The answer must consist of every line in the records that contains the word "reshape".

(Saved entries)
+ + + + +

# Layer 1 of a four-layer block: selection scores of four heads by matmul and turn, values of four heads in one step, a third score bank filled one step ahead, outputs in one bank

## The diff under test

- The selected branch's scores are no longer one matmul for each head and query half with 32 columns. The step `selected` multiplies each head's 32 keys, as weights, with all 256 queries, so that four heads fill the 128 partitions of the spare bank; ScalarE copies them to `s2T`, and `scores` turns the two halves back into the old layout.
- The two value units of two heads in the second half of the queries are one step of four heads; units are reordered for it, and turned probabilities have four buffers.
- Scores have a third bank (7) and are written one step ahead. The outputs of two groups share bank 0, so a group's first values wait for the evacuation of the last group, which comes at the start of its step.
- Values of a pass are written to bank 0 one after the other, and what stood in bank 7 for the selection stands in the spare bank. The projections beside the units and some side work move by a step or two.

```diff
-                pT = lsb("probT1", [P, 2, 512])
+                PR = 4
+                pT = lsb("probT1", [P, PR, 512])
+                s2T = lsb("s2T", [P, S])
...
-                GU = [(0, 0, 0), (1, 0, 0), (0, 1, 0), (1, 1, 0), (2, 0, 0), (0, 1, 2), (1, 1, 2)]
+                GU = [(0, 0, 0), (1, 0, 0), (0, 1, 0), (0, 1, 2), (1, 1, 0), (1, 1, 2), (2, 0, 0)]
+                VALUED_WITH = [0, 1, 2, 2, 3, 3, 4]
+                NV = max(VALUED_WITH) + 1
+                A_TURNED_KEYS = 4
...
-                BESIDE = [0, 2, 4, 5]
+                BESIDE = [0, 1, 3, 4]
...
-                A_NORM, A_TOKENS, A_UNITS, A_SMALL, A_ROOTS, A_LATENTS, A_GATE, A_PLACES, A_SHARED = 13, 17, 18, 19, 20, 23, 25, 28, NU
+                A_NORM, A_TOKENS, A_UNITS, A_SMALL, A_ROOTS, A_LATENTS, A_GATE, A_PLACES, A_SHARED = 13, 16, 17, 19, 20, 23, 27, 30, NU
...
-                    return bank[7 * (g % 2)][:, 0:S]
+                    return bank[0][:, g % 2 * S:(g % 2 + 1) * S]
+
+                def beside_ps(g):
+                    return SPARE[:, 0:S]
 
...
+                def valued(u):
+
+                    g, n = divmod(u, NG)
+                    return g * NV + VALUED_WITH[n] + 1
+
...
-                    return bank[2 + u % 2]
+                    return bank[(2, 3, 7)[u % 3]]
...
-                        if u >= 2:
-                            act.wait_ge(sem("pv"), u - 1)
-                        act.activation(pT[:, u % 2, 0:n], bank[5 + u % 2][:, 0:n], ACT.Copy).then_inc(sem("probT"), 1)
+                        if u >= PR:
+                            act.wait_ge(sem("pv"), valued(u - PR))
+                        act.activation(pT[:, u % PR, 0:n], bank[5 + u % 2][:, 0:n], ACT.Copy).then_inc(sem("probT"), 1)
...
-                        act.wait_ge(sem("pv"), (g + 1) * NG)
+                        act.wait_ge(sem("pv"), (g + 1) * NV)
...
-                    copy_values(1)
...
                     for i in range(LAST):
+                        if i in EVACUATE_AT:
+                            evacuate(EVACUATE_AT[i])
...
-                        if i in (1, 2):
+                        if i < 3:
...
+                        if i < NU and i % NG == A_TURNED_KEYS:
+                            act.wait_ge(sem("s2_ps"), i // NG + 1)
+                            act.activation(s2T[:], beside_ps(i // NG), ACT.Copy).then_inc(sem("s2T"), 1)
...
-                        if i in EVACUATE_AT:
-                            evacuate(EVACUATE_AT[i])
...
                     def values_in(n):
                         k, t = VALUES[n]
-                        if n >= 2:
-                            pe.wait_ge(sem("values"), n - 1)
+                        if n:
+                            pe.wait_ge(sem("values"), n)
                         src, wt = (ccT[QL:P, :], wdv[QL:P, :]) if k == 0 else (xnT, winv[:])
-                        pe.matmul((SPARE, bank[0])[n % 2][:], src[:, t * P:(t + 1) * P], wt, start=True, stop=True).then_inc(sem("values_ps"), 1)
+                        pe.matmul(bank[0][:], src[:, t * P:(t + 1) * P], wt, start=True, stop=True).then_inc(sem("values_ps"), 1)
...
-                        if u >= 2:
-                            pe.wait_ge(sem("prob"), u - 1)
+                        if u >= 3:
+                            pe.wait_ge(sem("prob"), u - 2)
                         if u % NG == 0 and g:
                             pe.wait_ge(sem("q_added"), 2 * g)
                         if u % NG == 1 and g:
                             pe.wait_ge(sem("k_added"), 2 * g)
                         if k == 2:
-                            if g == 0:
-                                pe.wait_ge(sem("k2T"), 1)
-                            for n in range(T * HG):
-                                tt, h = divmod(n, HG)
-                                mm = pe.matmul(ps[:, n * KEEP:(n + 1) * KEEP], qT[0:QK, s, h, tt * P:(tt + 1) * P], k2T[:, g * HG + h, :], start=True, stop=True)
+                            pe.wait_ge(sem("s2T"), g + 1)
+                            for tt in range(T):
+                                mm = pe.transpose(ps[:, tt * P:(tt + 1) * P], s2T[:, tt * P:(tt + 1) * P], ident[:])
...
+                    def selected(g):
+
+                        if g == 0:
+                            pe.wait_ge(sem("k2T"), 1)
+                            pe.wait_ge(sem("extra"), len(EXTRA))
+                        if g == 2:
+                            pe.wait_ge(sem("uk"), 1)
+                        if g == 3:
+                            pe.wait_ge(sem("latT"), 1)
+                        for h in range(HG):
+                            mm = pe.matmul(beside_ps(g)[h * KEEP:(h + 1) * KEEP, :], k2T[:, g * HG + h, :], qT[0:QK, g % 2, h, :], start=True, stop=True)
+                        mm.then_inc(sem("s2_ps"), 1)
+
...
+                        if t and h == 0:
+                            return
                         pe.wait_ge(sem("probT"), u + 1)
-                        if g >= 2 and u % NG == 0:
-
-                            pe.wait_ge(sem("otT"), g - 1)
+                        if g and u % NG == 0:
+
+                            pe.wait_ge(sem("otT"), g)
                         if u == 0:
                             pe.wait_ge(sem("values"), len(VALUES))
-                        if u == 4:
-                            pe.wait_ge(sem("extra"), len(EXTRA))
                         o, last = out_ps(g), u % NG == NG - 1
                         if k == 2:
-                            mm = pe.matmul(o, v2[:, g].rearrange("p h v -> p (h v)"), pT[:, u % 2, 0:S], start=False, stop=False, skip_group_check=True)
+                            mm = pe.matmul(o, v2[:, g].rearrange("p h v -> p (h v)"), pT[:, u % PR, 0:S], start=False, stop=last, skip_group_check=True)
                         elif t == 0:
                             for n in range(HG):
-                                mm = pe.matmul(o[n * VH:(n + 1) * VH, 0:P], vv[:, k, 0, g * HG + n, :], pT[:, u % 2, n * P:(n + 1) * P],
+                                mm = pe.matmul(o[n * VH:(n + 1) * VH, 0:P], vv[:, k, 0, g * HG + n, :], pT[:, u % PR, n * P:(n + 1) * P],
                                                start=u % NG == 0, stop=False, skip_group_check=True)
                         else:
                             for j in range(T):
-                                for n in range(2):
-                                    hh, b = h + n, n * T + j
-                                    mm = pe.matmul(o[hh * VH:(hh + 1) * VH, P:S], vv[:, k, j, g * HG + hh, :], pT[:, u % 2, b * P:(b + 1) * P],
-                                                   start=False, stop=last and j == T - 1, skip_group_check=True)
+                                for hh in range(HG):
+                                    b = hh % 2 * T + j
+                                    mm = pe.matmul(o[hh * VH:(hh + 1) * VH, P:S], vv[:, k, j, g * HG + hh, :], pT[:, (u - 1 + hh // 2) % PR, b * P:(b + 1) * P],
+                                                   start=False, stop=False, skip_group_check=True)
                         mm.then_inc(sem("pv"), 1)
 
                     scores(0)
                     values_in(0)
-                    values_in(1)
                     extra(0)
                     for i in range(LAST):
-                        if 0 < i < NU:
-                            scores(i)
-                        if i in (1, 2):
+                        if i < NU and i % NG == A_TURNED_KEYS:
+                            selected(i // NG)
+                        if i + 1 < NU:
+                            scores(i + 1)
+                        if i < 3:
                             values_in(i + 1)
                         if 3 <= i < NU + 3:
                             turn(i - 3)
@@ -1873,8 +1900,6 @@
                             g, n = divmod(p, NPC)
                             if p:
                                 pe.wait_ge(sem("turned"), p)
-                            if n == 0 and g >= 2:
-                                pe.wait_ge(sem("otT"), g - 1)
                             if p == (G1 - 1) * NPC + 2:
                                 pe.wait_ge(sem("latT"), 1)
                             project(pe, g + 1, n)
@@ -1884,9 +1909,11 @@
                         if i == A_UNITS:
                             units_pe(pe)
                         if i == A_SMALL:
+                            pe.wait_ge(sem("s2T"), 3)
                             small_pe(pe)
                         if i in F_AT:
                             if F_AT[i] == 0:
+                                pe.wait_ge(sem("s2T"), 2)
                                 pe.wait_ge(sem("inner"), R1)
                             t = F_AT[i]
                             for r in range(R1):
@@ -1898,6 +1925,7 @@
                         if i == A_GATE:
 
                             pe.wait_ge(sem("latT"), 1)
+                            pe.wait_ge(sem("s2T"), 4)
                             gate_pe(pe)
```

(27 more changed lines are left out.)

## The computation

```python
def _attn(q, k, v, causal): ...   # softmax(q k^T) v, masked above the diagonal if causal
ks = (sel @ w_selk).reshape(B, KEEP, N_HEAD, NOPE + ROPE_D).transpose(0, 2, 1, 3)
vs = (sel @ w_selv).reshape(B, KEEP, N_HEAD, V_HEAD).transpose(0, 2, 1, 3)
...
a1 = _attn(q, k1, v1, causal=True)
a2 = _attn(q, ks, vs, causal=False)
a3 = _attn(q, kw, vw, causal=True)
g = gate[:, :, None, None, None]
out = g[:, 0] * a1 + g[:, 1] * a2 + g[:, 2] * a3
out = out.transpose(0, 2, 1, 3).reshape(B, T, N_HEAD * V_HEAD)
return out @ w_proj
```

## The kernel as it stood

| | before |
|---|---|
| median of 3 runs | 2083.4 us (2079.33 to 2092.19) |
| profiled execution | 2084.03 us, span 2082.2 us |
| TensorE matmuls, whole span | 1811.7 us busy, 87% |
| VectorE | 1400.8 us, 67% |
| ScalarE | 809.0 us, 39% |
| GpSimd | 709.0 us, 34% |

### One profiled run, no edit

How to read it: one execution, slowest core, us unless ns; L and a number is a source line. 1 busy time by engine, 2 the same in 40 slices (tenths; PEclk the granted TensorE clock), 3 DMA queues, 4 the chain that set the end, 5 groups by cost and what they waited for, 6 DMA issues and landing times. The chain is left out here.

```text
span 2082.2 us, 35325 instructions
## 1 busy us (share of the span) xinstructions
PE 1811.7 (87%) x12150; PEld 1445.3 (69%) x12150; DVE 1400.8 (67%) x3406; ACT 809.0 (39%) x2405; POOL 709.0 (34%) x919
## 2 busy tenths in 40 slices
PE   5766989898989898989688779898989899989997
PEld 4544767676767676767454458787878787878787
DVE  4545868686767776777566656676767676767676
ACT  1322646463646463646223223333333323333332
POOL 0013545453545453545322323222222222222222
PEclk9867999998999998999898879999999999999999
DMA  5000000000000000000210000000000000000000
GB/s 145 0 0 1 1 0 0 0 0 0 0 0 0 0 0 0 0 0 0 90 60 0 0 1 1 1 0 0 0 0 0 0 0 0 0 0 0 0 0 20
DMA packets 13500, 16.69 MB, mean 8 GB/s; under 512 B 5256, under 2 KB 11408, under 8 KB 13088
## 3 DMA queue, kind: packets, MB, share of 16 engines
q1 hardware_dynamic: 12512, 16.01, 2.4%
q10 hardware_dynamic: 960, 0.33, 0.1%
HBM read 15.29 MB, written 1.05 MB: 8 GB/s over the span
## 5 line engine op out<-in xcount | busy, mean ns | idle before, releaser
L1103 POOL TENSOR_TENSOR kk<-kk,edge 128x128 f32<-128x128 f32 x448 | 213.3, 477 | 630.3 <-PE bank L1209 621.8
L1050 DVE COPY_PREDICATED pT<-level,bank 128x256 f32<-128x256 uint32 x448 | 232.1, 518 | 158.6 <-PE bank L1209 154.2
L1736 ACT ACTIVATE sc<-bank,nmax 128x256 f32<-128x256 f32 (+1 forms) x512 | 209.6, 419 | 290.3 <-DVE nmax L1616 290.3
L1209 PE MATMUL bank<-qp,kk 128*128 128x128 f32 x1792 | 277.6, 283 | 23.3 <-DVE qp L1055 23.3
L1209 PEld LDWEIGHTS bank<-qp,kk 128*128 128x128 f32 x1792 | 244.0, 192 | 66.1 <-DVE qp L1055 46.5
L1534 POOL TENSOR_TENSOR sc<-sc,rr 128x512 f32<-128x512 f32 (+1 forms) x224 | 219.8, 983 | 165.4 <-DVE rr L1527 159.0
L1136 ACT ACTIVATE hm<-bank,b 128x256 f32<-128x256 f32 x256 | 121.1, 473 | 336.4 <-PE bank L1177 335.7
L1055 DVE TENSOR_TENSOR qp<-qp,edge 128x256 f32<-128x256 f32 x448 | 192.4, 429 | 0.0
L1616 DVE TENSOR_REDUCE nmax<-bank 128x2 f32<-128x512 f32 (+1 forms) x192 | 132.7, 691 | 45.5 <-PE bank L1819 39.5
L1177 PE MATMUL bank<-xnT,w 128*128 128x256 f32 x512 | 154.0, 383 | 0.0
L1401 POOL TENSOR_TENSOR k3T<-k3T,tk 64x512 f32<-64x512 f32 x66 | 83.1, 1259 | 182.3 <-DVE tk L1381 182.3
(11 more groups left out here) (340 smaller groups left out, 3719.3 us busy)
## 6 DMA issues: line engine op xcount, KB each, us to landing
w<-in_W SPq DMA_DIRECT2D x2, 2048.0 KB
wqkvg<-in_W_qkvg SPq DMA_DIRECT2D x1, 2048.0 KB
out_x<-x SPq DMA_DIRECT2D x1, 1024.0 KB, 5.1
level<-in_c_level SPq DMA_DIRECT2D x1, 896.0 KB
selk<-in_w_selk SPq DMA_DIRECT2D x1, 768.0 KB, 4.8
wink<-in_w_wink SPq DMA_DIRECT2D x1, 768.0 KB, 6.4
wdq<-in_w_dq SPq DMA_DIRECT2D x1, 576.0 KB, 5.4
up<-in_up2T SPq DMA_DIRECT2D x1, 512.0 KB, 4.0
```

+ + + + +

# Completed exercise
ks = (sel @ w_selk).reshape(B, KEEP, N_HEAD, NOPE + ROPE_D).transpose(0, 2, 1, 3)
vs = (sel @ w_selv).reshape(B, KEEP, N_HEAD, V_HEAD).transpose(0, 2, 1, 3)
out = out.transpose(0, 2, 1, 3).reshape(B, T, N_HEAD * V_HEAD)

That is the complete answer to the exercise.